I could not, for example, imagine what would be my real-life reaction to be offered someone's child. Alex had warned me that it would happen, that women would try to hand me their children. I laughed and we chatted about how I would be coming back from Sierra Leone with babies in tow. Mike and I giggled in hushed tones over the phone about how many children we were going to adopt during our stay. I warned Mike that if it happened that I were offered a child he should be wary – I would say yes. We laughed, we giggled, we sighed. "That's so tragic," we would say, casually discussing the desperation of women who would do such things, and then we would change the subject. When I was actually offered the child a woman because she could not feed or house it, I actually did laugh.

She was selling bananas and asked me my name. Oh hi Anna how are you. When I would not buy bananas she turned to the baby sitting on the stone wall next to her, patted her on the head and said, "You want this?"

I guffawed. I laughed a sick, nervous titter. "Your baby?" I asked incredulously. "You want to give me your baby? No, no, I can't take your baby."

There was a crowd around us (there is always a crowd) and they also laughed. The woman insisted, gesticulating as she spoke.
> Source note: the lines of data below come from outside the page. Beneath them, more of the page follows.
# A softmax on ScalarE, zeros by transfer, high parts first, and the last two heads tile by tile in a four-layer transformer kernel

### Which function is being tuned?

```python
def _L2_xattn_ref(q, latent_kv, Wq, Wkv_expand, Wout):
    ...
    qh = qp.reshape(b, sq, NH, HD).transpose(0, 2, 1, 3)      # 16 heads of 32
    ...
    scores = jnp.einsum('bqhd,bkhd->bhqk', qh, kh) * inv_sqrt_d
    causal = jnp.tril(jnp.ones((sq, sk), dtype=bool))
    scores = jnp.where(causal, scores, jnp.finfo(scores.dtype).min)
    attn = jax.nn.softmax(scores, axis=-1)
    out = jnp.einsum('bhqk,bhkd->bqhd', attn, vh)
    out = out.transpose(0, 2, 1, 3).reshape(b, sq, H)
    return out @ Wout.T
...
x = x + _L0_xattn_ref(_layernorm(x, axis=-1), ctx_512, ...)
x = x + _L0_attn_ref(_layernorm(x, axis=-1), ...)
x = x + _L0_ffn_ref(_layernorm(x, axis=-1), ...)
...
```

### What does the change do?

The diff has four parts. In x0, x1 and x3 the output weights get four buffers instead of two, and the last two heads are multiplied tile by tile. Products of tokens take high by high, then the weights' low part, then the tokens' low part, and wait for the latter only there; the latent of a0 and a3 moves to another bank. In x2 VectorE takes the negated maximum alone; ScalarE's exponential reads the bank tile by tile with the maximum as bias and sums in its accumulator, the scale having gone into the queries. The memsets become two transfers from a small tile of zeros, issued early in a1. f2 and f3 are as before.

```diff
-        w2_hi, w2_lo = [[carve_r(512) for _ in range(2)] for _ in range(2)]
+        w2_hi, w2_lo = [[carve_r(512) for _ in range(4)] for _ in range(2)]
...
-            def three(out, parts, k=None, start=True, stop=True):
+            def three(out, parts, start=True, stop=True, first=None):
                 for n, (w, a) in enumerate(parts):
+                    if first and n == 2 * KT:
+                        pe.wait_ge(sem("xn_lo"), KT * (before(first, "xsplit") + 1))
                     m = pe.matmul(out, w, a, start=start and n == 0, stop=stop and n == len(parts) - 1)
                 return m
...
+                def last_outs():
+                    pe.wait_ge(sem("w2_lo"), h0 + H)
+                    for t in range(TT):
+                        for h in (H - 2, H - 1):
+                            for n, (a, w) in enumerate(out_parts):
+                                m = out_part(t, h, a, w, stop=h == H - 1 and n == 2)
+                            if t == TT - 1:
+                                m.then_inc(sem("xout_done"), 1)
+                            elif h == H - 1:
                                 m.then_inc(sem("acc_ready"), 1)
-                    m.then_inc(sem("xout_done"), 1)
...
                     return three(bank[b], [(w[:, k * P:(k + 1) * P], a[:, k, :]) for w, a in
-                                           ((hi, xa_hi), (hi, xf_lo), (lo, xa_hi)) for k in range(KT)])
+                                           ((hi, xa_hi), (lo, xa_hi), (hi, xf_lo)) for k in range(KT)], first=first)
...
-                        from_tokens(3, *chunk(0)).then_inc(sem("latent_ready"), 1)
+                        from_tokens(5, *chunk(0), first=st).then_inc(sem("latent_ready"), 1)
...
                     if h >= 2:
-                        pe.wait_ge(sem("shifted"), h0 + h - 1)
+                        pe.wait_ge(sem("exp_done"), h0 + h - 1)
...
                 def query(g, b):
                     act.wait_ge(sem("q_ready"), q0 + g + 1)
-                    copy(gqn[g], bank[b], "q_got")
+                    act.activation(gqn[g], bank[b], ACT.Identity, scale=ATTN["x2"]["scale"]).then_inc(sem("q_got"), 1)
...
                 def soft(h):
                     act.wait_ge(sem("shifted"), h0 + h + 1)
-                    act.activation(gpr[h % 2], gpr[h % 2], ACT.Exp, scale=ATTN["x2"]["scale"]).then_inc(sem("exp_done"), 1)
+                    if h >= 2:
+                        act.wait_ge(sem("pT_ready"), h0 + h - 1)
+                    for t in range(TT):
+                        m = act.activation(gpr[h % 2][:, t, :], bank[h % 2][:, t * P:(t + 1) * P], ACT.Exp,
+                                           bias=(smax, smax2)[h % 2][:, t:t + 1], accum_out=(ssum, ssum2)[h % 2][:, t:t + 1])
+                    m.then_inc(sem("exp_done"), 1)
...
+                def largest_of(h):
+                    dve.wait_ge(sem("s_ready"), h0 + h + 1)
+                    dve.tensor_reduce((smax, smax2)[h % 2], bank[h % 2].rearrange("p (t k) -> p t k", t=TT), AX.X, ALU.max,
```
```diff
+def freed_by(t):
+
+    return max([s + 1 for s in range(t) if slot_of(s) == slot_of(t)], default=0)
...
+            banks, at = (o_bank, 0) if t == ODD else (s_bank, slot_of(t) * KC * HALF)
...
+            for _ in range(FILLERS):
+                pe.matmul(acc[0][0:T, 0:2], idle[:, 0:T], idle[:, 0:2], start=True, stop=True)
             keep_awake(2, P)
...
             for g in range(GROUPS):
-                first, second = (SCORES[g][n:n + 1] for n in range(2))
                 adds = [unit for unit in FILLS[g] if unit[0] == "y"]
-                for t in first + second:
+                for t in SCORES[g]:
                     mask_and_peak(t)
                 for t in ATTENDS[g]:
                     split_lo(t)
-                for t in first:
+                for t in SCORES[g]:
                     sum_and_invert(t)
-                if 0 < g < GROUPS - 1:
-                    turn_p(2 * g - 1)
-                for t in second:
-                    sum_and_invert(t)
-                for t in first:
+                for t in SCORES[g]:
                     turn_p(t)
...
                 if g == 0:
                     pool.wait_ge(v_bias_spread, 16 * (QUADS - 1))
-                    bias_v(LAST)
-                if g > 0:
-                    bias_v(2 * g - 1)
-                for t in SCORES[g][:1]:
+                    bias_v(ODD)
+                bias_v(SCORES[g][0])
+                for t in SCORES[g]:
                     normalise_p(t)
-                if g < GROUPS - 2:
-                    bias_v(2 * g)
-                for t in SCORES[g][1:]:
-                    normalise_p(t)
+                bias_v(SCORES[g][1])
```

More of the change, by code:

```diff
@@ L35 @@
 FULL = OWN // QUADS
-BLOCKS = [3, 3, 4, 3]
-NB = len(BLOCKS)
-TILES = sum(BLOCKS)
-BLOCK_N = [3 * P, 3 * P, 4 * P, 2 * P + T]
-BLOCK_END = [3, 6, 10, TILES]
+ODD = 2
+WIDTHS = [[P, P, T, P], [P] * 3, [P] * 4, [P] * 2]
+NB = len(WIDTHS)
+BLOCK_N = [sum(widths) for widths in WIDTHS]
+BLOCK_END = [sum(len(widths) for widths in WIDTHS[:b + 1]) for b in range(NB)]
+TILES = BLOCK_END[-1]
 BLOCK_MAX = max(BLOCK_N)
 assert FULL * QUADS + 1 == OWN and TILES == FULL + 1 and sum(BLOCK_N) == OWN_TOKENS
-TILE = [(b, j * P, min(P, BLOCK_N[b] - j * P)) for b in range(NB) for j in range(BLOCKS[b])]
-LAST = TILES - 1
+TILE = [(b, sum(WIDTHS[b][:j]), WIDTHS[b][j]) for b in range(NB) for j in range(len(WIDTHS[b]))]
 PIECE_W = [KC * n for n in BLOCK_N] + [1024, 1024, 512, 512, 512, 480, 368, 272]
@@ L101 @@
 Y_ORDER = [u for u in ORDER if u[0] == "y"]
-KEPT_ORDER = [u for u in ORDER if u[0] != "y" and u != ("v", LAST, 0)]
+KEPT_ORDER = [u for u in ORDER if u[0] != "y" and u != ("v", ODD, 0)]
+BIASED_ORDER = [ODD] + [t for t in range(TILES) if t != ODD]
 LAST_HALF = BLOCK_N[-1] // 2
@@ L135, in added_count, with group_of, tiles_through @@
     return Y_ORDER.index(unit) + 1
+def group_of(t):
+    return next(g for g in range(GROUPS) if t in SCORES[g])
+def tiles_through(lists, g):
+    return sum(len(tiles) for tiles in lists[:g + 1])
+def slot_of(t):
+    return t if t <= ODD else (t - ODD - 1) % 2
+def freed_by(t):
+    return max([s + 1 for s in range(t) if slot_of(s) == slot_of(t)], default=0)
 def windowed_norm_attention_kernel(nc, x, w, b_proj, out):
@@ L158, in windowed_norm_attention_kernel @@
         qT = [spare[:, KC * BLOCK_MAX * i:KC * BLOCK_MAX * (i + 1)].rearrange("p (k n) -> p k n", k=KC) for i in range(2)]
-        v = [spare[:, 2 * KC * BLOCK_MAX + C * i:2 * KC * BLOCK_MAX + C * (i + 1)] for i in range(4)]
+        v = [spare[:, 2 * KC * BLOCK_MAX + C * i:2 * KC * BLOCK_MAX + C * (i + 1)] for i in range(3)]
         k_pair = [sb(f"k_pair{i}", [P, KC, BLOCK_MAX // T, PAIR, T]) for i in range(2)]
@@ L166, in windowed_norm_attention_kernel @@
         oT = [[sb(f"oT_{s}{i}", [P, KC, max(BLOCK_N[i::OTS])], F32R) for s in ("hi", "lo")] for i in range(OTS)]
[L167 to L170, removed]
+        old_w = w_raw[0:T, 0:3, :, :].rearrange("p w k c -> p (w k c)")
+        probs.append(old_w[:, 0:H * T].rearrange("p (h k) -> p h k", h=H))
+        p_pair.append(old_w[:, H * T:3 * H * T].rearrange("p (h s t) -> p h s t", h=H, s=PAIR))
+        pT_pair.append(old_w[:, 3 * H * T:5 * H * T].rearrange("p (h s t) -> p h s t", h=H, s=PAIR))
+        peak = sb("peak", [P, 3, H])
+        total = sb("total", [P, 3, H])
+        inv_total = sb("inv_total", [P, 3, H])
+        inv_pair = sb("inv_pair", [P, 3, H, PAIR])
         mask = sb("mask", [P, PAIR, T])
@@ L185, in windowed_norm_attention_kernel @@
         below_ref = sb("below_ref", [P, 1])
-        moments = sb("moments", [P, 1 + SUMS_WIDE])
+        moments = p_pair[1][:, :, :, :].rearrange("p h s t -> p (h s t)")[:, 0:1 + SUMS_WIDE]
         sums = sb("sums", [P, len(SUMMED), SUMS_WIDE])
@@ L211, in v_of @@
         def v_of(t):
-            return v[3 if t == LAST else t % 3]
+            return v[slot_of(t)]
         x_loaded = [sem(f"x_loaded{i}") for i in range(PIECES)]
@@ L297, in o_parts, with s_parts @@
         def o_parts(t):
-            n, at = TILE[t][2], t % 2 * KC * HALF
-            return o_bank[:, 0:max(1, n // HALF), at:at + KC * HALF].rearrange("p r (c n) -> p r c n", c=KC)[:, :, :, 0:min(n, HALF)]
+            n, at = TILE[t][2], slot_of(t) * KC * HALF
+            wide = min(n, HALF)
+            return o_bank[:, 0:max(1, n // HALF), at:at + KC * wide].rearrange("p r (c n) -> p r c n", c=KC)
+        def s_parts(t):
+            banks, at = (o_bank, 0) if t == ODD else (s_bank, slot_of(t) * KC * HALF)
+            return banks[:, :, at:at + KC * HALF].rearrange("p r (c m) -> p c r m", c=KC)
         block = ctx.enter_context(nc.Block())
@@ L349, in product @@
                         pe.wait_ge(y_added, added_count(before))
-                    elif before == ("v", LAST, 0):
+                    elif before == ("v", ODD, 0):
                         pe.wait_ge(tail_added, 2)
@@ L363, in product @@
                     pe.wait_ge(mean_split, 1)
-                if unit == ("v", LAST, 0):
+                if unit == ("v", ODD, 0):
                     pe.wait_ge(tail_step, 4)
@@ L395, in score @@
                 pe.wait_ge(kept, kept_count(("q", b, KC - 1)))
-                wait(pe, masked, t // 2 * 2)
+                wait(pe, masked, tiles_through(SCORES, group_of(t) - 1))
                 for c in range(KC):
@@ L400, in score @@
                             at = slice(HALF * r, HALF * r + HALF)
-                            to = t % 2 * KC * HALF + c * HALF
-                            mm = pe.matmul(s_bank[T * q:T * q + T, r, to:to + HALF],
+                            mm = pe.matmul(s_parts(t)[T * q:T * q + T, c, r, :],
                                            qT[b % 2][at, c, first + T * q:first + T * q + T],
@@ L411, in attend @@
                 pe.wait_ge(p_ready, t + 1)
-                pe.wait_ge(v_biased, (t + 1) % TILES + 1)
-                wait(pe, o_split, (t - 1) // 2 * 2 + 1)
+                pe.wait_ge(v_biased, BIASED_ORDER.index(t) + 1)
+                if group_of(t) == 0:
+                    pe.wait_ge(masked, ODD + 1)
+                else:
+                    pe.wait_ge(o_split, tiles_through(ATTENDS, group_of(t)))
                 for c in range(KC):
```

Putting her hand to her mouth, she explained: "No food." She clasped her palms, tipped her head to the side and placed her hands next to her ear. "No got sleep, no room." Her baby cannot eat and has nowhere to sleep.

I stood there dumb, my frozen smile fading with the strangest sense of numbness. What do you say to a woman who has a child she cannot feed and cannot house when she is asking you for help? How do you live in a house with air-conditioning and electricity (albeit sparse), walk around with a cell phone in your purse, discuss at night the idea of going to The Gambia with your boyfriend for Christmas and still say: No, I will not help you or your baby. I will not give your baby a "better home," even though the alternative is extreme poverty and a 50% chance of dying of malaria (for which I have medication in my purse right now.) I will not give your baby a chance to wear clean clothes, eat regularly, have access to health care and gain an education (since I know that your other kids don't go to school at all because the $1.33- a-month-tuition-charge is too expensive.) I will not take your baby, sorry. Thanks anyway.

I eventually mustered out these words: "I'll see what I can do." I slowly turned and went on my way. Profoundly affected by this exchange and terrified at the idea of returning and walking past the woman five minutes later with no solution, my trembling hands reached into my purse (there's no way that woman has a purse) and pulled out my cellphone (or a cellphone) and called my boyfriend to announce my change in plans. "Uh hi, yeah, I need a beer."

I had been prepared for this to happen. I know that it would even though I haven't actually heard of any of the expats here experiencing it. As a white woman I am considered a) extremely wealthy, and since I regularly play with children in the street I am apparently seen as b) somebody who would probably be an okay caretaker. I can see how a woman suffering from extreme poverty would reach such desperation that she would rather give up her child to a stranger on the street than watch it (and she herself) suffer. I just really thought that maybe I'd have some kind of solution by the time the situation arose. How's that for naivety.

Instead, I walk past her and her child every day on the way to my air-conditioned apartment, cellphone in my purse, and think about Christmas in the Gambia, miracle-solution nowhere in sight.